Patient characteristics for part 1 of the trial were well balanced across treatment arms. The median age of patients ranged from 54 to 57 years and the majority had an ECOG performance status of 0 (~72%). LDH levels were greater than or equal to the upper limit of normal for about one-third of patients, and about two-thirds of patients had IVM1c tumor stage at study entry. One percent of patients in each arm had prior ipilimumab (Yervoy) in the adjuvant or neoadjuvant setting. In the advanced/metastatic settings 3%, 5%, and 3% of patients had received ipilimumab in the COMBO450, ENCO300, and vemurafenib arms, respectively.

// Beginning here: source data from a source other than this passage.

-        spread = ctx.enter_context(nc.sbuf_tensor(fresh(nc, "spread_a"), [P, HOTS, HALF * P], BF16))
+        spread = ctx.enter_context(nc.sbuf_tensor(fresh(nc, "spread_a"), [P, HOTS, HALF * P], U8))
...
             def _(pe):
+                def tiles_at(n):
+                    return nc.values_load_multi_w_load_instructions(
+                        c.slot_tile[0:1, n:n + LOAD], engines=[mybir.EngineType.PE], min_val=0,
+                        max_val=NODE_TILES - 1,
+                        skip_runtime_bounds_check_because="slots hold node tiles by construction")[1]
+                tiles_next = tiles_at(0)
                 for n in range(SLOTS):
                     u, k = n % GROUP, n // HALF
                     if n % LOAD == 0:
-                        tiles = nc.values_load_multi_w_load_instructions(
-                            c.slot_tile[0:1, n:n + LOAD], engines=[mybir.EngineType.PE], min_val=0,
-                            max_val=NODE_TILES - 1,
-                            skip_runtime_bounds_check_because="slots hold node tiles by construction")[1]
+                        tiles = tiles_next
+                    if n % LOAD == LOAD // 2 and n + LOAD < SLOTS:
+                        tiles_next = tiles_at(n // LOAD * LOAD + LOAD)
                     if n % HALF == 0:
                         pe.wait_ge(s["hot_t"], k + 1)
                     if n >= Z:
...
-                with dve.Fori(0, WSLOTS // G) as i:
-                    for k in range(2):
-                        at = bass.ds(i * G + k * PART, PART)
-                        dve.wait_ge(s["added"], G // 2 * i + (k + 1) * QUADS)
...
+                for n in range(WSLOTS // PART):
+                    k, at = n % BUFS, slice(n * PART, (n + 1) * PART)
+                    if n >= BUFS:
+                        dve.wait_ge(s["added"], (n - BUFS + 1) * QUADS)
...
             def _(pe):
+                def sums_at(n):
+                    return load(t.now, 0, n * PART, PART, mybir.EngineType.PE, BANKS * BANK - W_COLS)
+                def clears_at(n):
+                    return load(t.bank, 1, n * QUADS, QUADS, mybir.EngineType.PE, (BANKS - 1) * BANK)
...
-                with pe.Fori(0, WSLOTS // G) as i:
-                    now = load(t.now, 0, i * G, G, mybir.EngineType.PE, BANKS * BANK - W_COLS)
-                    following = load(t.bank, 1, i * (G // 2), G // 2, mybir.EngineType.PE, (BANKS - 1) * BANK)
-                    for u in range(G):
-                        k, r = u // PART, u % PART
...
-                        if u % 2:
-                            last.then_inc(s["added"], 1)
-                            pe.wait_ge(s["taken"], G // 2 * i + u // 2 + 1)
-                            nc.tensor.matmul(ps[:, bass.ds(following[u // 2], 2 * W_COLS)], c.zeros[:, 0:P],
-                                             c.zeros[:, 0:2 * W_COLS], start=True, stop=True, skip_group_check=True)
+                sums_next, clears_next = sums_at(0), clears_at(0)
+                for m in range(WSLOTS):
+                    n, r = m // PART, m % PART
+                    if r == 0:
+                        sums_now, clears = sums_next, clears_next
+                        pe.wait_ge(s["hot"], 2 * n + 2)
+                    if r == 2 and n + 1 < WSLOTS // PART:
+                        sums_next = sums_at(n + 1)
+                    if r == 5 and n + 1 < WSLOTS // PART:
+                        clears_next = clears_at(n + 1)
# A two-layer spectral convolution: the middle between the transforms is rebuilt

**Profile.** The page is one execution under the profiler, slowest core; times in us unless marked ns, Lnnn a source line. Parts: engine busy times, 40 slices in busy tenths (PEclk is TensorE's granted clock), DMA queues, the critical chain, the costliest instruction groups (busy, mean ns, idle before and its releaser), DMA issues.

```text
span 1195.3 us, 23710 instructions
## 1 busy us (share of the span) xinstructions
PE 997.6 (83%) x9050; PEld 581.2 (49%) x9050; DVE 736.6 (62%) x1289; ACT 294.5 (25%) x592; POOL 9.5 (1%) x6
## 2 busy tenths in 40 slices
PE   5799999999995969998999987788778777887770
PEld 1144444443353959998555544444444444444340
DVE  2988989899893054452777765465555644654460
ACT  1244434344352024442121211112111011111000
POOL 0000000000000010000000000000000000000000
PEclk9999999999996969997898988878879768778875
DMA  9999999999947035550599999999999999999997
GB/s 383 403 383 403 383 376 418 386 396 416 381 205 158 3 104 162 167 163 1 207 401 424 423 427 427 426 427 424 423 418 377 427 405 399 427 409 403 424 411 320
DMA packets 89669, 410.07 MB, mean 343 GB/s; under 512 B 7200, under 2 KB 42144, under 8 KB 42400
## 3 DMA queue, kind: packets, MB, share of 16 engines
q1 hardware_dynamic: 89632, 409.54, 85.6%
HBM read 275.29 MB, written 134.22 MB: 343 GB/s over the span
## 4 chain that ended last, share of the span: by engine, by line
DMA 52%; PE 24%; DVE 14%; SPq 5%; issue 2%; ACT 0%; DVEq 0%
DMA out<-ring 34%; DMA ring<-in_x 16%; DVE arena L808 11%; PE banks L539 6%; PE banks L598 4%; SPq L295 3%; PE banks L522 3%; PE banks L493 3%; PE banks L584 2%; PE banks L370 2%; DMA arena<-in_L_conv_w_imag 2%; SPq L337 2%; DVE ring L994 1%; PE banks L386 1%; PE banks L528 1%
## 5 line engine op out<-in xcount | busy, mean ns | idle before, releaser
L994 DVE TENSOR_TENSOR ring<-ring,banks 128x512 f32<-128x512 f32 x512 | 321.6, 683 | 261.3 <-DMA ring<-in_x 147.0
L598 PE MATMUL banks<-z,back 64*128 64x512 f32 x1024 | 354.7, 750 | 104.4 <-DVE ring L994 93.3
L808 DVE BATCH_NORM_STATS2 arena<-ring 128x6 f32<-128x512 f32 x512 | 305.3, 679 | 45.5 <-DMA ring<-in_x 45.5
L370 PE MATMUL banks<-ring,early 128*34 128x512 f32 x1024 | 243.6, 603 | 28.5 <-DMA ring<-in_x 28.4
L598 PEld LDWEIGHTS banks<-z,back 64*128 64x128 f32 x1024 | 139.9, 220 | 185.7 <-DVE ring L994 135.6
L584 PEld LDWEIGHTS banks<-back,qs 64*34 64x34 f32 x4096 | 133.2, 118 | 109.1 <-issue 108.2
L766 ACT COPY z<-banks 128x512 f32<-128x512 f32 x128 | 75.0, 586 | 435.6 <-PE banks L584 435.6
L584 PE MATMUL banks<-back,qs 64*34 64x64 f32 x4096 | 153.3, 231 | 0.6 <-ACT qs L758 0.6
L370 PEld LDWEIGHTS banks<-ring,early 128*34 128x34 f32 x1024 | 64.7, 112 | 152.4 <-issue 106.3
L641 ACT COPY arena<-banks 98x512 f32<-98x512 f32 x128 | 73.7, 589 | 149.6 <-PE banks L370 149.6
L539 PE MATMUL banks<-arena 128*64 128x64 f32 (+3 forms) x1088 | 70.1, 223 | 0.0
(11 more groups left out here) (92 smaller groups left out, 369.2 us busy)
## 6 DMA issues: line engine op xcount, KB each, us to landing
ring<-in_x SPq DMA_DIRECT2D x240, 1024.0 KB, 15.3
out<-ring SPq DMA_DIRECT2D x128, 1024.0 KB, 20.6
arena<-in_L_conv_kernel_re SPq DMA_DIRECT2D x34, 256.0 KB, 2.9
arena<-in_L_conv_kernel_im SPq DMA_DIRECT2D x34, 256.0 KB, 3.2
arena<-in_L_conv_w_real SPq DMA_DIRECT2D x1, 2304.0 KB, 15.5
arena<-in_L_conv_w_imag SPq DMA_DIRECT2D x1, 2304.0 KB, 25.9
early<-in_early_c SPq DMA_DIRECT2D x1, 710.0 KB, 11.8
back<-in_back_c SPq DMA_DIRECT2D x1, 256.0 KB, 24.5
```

At the time of the data cutoff for the ASCO presentation, 78% of patients in the COMBO450 arm had discontinued treatment, along with 87% of patients in the ENCO300 arm and 91% of patients in the vemurafenib arm. The primary reason for discontinuing treatment was progressive disease at 52%, 52%, and 57%, in the 3 arms, respectively. Adverse events (AEs) were the secondary reason for discontinuation, at 10%, 13%, and 13%, respectively.

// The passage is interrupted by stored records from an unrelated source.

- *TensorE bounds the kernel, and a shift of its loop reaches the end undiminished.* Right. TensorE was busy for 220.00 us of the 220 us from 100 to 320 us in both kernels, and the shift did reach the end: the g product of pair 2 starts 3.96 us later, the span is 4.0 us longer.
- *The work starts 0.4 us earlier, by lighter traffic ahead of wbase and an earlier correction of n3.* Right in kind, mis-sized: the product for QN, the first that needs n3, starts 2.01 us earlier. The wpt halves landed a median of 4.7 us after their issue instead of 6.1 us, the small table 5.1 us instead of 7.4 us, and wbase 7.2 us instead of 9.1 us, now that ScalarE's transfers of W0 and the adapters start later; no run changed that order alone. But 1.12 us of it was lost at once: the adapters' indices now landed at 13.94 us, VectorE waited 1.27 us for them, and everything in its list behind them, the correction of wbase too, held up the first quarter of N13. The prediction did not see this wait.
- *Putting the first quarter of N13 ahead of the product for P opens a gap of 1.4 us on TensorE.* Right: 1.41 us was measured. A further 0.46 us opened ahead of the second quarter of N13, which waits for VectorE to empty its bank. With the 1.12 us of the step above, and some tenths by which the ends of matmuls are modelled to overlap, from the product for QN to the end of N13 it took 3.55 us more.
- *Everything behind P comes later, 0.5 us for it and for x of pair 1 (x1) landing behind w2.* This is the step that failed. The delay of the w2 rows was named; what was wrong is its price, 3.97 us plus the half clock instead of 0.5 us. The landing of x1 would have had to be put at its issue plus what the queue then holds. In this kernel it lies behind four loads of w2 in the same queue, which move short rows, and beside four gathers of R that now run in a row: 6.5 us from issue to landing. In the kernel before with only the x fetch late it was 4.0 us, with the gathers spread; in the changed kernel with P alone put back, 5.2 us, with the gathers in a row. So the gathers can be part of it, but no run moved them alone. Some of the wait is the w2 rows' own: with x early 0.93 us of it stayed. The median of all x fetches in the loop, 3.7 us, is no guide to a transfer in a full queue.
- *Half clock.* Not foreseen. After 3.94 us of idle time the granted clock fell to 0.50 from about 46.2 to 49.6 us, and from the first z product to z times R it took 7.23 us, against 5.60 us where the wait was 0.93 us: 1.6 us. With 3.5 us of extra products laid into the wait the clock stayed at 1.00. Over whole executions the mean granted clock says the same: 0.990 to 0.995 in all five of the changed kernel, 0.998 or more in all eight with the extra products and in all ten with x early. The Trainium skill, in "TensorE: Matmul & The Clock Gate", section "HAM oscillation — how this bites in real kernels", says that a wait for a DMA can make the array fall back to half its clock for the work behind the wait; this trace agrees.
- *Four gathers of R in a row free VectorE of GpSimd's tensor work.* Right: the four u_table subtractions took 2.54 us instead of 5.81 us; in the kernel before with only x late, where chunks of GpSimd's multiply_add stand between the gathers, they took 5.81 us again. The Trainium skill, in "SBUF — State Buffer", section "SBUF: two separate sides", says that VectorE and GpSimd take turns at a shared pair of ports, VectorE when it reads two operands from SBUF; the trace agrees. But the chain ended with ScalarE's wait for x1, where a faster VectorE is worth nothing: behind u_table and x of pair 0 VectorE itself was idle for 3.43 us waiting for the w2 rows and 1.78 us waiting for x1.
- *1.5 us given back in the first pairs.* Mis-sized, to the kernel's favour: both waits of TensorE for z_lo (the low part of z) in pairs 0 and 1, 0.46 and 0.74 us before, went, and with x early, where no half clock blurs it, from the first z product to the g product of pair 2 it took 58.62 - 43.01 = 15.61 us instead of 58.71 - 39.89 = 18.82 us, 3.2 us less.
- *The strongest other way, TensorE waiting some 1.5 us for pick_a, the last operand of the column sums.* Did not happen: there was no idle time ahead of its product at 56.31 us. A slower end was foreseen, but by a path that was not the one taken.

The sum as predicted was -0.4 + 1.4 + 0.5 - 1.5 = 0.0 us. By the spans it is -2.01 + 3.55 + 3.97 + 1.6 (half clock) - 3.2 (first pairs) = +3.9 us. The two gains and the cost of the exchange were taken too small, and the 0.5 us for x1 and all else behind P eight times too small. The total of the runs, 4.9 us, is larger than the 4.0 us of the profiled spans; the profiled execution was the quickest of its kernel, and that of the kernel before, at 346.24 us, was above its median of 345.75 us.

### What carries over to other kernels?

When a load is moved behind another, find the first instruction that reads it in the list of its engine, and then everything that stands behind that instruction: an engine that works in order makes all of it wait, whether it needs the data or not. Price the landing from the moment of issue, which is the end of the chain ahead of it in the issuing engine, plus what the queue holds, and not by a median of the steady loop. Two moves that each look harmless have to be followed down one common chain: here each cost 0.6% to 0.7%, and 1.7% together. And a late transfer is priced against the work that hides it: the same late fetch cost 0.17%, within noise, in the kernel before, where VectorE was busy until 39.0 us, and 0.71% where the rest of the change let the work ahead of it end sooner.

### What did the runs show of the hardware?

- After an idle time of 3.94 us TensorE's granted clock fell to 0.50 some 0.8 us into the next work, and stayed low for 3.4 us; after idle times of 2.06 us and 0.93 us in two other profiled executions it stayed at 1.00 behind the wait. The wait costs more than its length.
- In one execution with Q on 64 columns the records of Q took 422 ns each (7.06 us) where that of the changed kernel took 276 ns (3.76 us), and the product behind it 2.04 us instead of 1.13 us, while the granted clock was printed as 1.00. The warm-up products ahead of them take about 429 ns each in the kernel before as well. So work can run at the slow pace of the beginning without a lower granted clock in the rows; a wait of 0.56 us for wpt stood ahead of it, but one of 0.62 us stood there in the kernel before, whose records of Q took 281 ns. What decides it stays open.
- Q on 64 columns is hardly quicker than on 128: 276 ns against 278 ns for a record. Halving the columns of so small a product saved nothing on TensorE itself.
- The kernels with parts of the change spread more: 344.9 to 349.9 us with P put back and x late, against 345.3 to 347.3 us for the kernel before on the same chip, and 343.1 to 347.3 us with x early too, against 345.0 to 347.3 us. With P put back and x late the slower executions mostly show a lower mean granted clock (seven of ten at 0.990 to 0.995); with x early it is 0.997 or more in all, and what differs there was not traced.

Systemic therapies administered following treatment administration included anti—PD-1/PD-L1 (20% in COMBO450 arm, 21% in ENCO300 arm, and 25% in vemurafenib arm); anti–CTLA-4 (17%, 16%, 19%); anti–CTLA-4 plus anti–PD-1/PD-L1 (3%, 2%, 2%); BRAF inhibitor plus MEK inhibitor (5%, 14%, 20%); BRAF inhibitor alone (6%, 8%, 13%), and chemotherapy (7%, 12%, 12%).
The median duration of treatment exposure was 51 weeks with COMBO450, compared with 31 weeks with ENCO300 and 26 weeks with vemurafenib monotherapy. Grade 3/4 AEs occurred in 64%, 67%, and 66% of the 3 arms, respectively. On-study deaths or death within 30 days of stopping study treatment occurred in 12%, 8%, and 11% of the 3 arms, respectively.
Dummer R, Ascierto PA, Gogas H, et al. Overall survival in COLUMBUS: A phase 3 trial of encorafenib (ENCO) plus binimetinib (BINI) vs vemurafenib (VEM) or enco in BRAF-mutant melanoma. J Clin Oncol. 2018;36 (suppl; abstr 9504).